I found that most of the “cloud” offerings have backup and failover, but it’s entirely within a single computer center. This means that a fire in the center, that took down the whole center, would take down all the sites. Loss of power if the backup didn’t work (that happens!) could also cause loss of all the sites. Of course, a loss of the Internet connection to the data center could also take all the hosted sites off the air.
The best approach to providing never-interrupted availability is for the two IP addresses to be at two different physical locations, at some distance from each other. In addition, the monitoring and switchover service must itself be highly available; it must itself be built so that it spans several locations. A quality distributed DNS service (that directs the Internet to an IP address for a domain name), along with two instances of quality hosting, are needed.
I’ve found that there are offerings of true 100% availability hosting service, but they are prohibitively expensive for small businesses. If you’re Home Depot, these services are just what you need, but for small businesses, there’s nothing that removes that risk of a whole data center being disabled or cut off from the Internet. At present, we’re all vulnerable to that enemy of Internet connectivity, the backhoe!

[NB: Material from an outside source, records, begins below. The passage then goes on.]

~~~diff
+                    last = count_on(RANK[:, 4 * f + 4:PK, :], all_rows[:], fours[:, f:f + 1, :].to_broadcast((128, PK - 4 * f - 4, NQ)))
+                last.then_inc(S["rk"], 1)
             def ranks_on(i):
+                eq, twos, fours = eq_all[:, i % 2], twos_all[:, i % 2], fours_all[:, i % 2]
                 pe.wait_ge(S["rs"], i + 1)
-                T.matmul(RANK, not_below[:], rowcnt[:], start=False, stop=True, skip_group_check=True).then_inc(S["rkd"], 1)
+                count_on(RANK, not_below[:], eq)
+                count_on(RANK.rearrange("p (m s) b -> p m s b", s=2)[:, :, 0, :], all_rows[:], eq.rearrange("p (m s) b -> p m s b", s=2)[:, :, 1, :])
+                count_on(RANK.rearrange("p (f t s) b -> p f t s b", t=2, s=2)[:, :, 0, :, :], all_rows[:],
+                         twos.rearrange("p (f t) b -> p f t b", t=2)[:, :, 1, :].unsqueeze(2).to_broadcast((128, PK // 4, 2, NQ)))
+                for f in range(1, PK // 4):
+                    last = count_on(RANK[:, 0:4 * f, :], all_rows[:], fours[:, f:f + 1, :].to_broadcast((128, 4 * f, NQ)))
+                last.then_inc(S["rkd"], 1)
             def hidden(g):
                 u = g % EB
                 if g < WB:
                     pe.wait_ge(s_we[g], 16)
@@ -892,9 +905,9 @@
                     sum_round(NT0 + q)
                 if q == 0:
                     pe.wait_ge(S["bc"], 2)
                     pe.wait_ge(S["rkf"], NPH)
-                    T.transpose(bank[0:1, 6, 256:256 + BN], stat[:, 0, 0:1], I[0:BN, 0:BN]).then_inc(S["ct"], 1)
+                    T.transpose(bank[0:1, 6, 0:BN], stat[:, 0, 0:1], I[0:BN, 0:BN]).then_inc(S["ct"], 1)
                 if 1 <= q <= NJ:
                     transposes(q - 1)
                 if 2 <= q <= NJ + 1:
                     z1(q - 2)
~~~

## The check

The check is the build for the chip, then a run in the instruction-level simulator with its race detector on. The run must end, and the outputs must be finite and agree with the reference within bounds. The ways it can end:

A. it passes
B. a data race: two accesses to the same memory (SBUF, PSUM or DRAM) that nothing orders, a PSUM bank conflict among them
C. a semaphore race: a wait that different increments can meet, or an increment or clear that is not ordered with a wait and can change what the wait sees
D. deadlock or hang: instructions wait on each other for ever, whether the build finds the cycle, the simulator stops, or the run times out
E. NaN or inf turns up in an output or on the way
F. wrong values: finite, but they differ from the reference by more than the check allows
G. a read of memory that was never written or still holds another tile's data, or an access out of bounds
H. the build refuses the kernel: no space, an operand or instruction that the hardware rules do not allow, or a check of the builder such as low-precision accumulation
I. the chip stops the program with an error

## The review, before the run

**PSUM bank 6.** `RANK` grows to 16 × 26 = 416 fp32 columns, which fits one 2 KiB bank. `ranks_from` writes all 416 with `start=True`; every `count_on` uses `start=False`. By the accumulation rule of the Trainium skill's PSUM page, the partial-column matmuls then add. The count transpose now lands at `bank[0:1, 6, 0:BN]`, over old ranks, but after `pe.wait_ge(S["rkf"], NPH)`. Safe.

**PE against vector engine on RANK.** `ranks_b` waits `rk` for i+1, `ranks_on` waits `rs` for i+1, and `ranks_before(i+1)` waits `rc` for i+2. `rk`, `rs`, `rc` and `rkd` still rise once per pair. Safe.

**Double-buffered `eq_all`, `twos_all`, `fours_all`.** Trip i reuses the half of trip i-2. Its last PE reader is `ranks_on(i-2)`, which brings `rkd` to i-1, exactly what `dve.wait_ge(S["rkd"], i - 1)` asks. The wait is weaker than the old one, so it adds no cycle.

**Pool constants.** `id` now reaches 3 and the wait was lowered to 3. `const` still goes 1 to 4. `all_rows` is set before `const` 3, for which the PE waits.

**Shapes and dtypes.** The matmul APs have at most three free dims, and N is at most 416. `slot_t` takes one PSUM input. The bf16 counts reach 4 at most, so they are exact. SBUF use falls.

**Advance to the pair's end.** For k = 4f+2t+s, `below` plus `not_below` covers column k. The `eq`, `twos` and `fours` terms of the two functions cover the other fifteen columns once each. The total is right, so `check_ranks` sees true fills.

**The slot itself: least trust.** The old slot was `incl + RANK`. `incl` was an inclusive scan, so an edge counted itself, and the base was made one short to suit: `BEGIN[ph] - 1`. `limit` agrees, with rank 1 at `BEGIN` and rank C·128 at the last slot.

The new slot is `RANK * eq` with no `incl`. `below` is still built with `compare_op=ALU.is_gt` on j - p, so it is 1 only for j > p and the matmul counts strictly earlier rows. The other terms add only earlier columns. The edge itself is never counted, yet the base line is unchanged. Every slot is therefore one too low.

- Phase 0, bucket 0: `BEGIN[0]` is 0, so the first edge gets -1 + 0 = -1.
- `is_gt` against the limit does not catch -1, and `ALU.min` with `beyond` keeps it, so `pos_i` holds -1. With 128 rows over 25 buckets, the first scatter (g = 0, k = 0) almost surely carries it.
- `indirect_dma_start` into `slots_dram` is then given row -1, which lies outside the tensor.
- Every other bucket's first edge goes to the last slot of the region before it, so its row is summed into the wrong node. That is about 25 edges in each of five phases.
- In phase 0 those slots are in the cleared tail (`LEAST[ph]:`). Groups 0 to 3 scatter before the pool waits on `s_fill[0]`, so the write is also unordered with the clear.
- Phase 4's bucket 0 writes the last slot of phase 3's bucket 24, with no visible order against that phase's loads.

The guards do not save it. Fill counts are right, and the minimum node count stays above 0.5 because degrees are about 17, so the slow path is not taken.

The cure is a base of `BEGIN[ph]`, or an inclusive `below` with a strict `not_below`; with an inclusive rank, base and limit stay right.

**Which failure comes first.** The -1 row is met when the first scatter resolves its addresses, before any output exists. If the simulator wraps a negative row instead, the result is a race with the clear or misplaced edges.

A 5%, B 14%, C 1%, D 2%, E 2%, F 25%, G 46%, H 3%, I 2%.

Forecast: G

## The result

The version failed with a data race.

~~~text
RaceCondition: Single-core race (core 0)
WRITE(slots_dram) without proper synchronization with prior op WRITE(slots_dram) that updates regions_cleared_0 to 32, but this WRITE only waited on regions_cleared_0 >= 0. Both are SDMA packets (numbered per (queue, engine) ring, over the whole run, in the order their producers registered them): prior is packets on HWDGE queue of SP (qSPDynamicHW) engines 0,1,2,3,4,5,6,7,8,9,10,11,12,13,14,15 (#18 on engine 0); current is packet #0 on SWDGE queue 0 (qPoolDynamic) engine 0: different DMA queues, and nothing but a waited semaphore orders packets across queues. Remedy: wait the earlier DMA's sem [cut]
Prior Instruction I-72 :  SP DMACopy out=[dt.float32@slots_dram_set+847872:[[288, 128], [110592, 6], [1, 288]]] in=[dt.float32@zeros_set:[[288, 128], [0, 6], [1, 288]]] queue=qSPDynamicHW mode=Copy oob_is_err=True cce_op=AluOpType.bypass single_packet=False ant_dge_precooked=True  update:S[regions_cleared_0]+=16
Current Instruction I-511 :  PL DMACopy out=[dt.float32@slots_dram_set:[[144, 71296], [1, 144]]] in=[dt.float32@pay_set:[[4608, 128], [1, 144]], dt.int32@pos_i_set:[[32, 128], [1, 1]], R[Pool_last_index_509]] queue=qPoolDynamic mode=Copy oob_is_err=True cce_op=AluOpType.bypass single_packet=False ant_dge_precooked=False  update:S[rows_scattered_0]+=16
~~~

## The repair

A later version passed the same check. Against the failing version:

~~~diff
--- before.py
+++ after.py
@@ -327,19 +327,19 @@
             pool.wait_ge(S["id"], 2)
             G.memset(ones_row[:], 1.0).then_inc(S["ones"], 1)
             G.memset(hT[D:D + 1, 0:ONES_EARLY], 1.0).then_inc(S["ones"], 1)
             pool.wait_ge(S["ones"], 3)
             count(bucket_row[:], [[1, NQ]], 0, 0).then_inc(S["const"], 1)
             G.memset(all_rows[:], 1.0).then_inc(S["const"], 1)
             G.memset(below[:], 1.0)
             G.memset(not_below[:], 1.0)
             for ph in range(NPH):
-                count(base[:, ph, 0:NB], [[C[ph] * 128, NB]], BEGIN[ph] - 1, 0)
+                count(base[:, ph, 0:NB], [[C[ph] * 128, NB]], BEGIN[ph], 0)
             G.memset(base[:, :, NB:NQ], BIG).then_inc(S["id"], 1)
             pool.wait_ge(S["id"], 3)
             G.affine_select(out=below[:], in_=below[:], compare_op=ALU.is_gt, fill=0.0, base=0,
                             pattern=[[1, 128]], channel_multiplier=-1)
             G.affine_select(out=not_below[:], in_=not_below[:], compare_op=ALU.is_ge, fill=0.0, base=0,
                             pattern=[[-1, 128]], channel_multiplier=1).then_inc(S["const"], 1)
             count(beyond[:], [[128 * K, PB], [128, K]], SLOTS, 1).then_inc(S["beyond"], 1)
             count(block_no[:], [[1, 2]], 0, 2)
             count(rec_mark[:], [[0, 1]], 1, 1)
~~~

I’m staying with my present hosting provider, in spite of the outage, because of more than a decade of highly reliable service from them. They’ve provided excellent availability–and their service is free from the CPU limitations imposed by the major hosting providers that prevent complete security checks for my clients’ sites.
A 100% Solution
For clients who want 100% availability, I’ve begun work on a method to provide hosting service that won’t go down, even if a whole data center has a catastrophic failure or is taken off the Internet. It will involve the three ingredients for failover that are listed above, and the backup sites will be hosted geographically separate from the primary site, and there will be a highly available DDNS service to do the switchover.
Backups will be stored at a third location, independent from the first two, so the site can be restored even if both of the online copies are lost. In addition, if certain conditions are met by the site, additional special security features will be provided so that the site can’t be hacked.
This is an approach that’s intended for small businesses. If you’re the Washington Post, for example, I won’t be able to host you for $200 a year and provide 100% availability. But for small businesses, I have a way to provide very high availability.
I’ll make this 100% available service available to my clients. The approach I’m planning to use will let me offer it at or near my standard price for hosting service. If the price is the same, then I’ll be converting all my clients to 100% availability at no additional charge.
The Bottom Line
Today, the best way to handle this issue is to make it clear to business management that you don’t have 100% availability, that there will be outages that may last hours but they won’t be frequent, that there may be a year or more without an outage. Or, if you really need 100%, then simply pay for it. My offering of 100% Web site availability for small business is on the way, watch for it.